Al cabo de las horas, y ante la apabullante reacción de todos los grupos políticos y de todos los estamentos profesionales y sociales y del rechazo de la ciudadanía, expresado a través de las redes sociales, ha rectificado parcialmente la insensata propuesta.
Se desprende de todo esto la evidencia de que Illa no reúne condiciones para un puesto de tan tremenda responsabilidad en los tiempos excepcionales que vivimos. Señor Illa, regrese a La Roca del Vallés, sea feliz y no se meta en camisas de once varas, por muchos servicios que haya prestado al presidente de Gobierno en su lidia con los independentistas catalanes.

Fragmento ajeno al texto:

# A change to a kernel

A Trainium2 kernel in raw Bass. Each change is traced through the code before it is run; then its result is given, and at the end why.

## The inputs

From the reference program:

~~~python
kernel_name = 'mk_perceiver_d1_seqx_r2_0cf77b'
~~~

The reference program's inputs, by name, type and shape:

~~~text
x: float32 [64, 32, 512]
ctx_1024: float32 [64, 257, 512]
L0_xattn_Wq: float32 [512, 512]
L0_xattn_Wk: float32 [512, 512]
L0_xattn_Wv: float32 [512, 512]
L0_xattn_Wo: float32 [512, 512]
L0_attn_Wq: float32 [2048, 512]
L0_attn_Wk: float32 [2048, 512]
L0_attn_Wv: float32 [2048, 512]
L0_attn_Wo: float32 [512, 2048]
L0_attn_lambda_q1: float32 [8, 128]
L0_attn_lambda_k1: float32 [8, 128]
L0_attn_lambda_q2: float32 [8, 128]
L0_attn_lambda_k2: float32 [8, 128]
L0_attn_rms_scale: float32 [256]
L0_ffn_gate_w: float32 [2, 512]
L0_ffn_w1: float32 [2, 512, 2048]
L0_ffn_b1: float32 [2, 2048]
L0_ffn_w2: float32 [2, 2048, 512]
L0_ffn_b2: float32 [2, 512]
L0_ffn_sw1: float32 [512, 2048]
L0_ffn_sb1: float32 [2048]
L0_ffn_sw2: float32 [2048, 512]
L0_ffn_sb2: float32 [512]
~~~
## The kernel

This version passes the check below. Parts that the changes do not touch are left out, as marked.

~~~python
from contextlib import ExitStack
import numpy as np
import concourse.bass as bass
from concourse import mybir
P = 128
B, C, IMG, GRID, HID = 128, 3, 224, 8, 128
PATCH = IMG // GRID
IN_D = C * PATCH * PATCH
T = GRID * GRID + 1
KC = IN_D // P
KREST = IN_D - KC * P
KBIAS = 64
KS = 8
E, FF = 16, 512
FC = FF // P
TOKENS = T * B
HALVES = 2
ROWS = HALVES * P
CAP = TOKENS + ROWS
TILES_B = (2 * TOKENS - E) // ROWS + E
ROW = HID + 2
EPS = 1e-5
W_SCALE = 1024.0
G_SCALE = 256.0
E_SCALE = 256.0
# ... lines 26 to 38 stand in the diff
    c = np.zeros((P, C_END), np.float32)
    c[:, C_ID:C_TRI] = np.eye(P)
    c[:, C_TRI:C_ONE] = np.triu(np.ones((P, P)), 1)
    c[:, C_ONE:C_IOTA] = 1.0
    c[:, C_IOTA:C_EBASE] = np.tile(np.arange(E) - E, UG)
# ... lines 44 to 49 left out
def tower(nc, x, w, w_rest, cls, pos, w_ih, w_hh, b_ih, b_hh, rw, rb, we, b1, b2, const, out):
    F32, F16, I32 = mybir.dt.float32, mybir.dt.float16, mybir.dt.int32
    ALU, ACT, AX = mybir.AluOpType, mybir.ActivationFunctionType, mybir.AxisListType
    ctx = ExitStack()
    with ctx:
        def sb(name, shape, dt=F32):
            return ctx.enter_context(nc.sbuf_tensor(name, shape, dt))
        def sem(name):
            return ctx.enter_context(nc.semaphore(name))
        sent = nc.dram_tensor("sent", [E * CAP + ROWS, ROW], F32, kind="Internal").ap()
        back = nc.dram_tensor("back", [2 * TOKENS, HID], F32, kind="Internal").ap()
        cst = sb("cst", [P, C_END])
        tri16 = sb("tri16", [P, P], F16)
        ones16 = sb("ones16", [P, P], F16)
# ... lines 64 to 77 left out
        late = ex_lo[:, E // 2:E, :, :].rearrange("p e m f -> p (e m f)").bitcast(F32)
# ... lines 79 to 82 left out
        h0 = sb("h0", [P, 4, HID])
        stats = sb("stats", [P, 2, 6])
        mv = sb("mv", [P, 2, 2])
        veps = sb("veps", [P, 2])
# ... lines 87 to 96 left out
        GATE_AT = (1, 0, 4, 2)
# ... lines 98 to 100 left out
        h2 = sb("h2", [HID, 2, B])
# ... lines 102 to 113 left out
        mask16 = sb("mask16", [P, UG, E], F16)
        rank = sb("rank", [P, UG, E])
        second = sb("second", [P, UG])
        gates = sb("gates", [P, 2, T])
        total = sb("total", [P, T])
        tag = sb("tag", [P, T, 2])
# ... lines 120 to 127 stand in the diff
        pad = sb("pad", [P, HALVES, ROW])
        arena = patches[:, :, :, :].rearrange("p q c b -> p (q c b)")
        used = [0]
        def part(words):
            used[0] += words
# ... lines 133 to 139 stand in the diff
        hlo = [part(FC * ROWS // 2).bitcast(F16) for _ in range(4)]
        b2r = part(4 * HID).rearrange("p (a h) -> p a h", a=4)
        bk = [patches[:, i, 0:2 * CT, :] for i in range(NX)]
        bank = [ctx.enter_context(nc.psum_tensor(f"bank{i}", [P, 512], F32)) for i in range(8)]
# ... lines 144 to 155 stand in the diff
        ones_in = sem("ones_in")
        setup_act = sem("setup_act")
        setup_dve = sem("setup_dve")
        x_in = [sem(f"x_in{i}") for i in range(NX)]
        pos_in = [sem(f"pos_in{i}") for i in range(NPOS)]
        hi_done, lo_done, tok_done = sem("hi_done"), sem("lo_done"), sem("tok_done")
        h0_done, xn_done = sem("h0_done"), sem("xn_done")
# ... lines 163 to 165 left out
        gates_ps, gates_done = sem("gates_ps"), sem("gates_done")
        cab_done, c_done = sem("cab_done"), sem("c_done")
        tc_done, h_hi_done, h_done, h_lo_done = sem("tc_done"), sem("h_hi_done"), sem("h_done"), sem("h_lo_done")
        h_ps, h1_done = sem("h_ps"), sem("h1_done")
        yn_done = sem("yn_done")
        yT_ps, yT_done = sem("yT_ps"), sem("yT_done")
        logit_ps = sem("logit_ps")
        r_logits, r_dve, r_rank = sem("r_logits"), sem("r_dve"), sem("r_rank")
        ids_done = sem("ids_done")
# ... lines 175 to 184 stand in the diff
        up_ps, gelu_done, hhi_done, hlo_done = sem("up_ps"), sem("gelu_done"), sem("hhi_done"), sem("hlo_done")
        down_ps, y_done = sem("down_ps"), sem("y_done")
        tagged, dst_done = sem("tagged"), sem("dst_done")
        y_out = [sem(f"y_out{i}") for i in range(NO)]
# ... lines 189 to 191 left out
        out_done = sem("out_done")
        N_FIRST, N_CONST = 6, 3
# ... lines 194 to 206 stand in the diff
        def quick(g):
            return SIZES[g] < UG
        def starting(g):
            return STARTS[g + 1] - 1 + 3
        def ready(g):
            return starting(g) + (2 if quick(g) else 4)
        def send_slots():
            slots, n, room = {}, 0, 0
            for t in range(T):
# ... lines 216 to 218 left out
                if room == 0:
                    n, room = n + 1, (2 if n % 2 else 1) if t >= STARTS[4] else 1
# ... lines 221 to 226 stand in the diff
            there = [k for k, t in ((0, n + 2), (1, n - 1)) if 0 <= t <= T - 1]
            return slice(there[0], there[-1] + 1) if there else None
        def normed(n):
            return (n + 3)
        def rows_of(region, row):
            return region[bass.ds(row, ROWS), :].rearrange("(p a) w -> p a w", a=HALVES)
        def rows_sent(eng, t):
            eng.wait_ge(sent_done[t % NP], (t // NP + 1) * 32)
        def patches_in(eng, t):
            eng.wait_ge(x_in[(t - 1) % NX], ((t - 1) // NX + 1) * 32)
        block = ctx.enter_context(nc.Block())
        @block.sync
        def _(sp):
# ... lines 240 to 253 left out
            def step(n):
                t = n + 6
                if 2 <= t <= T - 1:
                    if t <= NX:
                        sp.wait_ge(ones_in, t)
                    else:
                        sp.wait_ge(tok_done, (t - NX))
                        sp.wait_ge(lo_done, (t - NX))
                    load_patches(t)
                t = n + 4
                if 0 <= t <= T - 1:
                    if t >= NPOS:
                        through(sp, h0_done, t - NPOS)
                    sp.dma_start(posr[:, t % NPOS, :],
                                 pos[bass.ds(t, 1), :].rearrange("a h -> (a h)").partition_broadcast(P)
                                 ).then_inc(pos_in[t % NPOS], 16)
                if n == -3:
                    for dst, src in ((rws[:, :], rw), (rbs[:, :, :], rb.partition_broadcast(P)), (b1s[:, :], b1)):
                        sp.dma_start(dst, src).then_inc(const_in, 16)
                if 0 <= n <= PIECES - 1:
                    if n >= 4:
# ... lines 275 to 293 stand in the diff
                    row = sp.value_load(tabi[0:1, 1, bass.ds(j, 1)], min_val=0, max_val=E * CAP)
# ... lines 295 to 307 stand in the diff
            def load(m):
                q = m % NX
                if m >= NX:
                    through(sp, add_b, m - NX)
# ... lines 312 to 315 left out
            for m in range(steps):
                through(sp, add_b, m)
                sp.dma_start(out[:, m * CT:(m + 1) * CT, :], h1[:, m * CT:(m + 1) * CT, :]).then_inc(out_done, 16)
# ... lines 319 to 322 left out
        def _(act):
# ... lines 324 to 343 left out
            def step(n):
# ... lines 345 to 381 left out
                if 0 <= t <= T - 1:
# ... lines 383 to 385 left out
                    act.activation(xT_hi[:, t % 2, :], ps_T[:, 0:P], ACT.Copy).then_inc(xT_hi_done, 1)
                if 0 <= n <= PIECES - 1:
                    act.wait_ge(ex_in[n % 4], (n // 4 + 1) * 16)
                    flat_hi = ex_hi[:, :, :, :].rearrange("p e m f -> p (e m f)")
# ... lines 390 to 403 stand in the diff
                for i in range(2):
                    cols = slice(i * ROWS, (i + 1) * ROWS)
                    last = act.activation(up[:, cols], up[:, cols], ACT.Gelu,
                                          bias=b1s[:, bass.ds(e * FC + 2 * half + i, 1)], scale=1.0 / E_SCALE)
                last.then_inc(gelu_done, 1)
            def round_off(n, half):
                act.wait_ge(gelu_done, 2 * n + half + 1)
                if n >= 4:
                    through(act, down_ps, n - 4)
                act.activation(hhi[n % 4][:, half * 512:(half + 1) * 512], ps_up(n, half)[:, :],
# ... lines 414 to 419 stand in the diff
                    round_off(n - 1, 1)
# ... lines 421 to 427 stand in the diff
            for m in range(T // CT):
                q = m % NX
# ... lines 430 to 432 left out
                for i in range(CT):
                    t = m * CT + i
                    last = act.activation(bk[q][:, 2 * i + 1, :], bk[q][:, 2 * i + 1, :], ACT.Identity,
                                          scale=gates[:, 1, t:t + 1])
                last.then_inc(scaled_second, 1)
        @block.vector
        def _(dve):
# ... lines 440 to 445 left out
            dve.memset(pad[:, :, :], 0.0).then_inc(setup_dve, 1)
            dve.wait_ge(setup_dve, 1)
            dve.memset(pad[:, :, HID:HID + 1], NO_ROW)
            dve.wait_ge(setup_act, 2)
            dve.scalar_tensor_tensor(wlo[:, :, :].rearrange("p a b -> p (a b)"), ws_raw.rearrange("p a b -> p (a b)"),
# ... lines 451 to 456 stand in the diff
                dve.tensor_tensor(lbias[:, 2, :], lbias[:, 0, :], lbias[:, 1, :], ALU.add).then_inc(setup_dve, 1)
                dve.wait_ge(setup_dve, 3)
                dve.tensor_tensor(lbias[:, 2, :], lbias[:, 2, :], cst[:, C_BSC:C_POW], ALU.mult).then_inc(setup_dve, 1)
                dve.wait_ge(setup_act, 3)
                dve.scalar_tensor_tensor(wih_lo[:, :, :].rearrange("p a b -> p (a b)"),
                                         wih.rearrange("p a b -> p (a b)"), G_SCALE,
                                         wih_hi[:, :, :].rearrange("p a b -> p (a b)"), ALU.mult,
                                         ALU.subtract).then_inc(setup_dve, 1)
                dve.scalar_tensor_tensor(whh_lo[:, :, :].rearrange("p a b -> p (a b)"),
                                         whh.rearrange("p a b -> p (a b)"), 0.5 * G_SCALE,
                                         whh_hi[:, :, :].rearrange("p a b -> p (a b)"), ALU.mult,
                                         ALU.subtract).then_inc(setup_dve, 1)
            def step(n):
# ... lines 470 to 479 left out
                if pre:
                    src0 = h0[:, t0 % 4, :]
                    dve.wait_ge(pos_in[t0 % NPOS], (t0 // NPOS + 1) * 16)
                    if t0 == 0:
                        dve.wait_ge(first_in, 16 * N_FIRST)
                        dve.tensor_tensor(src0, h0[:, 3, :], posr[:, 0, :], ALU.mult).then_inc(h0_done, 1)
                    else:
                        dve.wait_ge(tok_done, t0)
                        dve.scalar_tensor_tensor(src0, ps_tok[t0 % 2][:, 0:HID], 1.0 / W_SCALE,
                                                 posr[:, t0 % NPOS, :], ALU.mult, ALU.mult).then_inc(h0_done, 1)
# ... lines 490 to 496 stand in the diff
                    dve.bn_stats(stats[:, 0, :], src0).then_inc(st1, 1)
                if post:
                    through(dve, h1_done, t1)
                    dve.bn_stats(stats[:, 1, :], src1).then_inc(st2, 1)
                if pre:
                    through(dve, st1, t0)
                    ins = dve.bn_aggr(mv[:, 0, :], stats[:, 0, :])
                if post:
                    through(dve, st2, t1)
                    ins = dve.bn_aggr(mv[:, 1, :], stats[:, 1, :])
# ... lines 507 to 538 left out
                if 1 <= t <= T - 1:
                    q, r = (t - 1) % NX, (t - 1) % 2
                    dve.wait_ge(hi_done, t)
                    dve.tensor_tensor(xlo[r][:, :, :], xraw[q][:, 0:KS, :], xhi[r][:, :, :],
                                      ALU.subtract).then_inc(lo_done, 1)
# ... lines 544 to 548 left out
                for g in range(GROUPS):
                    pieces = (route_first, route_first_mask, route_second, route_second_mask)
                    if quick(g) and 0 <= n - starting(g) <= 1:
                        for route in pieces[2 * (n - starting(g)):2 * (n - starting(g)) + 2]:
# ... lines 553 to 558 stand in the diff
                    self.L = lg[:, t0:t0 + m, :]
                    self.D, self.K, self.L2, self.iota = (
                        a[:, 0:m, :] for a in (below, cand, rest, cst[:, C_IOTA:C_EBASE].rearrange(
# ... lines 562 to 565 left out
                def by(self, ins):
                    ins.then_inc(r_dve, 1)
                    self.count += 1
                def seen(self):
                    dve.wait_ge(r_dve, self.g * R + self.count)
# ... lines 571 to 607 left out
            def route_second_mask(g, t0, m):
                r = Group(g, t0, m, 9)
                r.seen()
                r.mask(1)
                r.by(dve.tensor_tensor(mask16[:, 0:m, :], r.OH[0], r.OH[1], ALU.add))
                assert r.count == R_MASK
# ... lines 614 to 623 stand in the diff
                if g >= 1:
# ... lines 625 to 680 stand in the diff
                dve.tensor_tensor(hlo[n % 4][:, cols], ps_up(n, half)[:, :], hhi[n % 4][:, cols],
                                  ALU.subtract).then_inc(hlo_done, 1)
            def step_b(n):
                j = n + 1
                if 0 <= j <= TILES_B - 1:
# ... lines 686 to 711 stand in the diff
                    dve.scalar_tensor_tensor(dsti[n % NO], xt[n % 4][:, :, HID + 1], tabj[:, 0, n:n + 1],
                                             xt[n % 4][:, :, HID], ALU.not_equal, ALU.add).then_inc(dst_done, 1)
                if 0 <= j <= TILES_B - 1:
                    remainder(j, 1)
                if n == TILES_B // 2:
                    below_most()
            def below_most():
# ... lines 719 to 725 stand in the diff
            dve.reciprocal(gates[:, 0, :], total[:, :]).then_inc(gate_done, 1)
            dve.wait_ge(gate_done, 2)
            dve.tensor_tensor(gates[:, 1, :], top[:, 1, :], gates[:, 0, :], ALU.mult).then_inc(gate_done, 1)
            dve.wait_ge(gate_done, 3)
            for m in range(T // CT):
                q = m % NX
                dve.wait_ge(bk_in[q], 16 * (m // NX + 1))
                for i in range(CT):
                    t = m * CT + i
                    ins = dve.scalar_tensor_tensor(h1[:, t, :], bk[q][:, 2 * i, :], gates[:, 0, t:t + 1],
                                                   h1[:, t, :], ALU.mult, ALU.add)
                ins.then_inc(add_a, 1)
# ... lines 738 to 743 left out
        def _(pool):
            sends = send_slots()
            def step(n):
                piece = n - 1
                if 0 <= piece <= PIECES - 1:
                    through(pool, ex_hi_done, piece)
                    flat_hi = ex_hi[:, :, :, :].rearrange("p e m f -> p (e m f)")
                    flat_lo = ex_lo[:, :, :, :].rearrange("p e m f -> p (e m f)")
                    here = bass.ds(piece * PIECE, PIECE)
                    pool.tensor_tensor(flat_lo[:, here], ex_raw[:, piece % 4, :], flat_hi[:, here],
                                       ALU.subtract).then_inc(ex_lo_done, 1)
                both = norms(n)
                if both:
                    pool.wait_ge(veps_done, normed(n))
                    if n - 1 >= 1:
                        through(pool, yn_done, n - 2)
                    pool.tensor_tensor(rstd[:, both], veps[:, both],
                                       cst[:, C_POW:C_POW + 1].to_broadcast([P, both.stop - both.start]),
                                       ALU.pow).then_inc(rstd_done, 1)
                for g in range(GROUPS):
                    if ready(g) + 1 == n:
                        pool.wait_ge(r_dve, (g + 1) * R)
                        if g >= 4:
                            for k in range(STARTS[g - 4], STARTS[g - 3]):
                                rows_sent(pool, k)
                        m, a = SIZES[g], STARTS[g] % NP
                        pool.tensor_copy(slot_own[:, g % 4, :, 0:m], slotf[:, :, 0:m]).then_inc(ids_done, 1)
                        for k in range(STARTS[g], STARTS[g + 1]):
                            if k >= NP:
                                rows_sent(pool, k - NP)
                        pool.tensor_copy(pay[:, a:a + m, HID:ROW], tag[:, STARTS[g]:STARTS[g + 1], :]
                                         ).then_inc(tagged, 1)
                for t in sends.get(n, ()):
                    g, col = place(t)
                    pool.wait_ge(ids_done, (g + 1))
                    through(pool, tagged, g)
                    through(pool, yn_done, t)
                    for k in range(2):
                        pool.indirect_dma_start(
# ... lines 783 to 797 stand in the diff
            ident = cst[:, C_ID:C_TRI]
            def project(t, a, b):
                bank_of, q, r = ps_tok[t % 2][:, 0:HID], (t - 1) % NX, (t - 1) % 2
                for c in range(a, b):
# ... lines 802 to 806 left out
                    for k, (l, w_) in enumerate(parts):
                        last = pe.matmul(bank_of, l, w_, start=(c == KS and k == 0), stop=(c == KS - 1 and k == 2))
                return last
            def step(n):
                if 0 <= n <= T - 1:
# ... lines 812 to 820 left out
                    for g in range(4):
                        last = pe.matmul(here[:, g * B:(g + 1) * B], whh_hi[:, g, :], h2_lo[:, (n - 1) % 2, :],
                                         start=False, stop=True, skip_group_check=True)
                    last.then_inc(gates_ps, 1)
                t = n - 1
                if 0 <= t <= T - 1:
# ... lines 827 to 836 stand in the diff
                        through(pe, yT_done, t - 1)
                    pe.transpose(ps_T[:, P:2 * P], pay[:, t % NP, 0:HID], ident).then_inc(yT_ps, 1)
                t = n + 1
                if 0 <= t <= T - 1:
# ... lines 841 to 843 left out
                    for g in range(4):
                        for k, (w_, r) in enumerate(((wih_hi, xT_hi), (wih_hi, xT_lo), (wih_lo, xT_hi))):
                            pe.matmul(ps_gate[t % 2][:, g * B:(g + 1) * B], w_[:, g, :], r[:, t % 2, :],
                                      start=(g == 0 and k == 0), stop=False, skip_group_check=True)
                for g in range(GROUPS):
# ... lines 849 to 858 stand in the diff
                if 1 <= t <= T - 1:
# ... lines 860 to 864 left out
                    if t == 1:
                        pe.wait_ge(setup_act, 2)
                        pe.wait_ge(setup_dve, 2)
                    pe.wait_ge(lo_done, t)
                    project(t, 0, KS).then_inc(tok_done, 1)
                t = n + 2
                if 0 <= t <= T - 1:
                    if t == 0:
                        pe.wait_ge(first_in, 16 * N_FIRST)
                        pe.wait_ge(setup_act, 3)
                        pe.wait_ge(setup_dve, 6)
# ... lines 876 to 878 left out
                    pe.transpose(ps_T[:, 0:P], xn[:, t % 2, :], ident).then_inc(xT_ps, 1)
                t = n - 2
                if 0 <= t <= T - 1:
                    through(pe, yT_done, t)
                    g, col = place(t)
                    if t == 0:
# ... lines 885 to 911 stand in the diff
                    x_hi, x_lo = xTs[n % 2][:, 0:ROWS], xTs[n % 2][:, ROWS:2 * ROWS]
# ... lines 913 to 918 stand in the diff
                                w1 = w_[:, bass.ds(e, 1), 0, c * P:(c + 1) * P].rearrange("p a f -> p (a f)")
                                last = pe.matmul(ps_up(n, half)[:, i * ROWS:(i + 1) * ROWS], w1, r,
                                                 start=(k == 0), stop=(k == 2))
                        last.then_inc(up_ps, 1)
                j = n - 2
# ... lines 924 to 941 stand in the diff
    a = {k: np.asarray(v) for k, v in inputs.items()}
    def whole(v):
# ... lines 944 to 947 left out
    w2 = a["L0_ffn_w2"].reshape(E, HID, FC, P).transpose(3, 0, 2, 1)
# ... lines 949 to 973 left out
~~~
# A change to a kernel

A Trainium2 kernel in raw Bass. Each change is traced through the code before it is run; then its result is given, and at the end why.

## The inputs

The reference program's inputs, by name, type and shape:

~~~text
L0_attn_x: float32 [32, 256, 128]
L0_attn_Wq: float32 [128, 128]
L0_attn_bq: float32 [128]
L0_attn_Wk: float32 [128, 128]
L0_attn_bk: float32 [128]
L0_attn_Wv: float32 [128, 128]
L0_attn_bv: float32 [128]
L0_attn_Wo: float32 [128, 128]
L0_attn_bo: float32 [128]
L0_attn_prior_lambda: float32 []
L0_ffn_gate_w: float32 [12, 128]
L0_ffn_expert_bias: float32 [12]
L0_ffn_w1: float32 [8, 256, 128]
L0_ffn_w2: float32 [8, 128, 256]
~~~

Si nos atenemos sólo al caso de España, quizá nos sorprendamos al encontrar a tanto inútil instalado en puestos que requieren una sólida preparación profesional. Ojalá aprendamos la lección que nos da Illa sin proponérselo, y prediquemos con el ejemplo a otros países hermanos, donde esas prácticas son aún más descaradas e insensatas: el reparto de responsabilidades en ministerios y altos cargos no es equiparable al reparto de la tarta, en función de los compromisos adquiridos por el partido que ganó unas elecciones.
Si no fuera porque nos sale muy caro, podríamos recomendar que se acomodara a los tontos útiles en las Cortes, siempre y cuando se limiten a votar lo que les indiquen, procurando no equivocarse de botón. Pero de ahí a permitir que se entretengan poniendo en riesgo la vida de millones de ciudadanos va un pasito.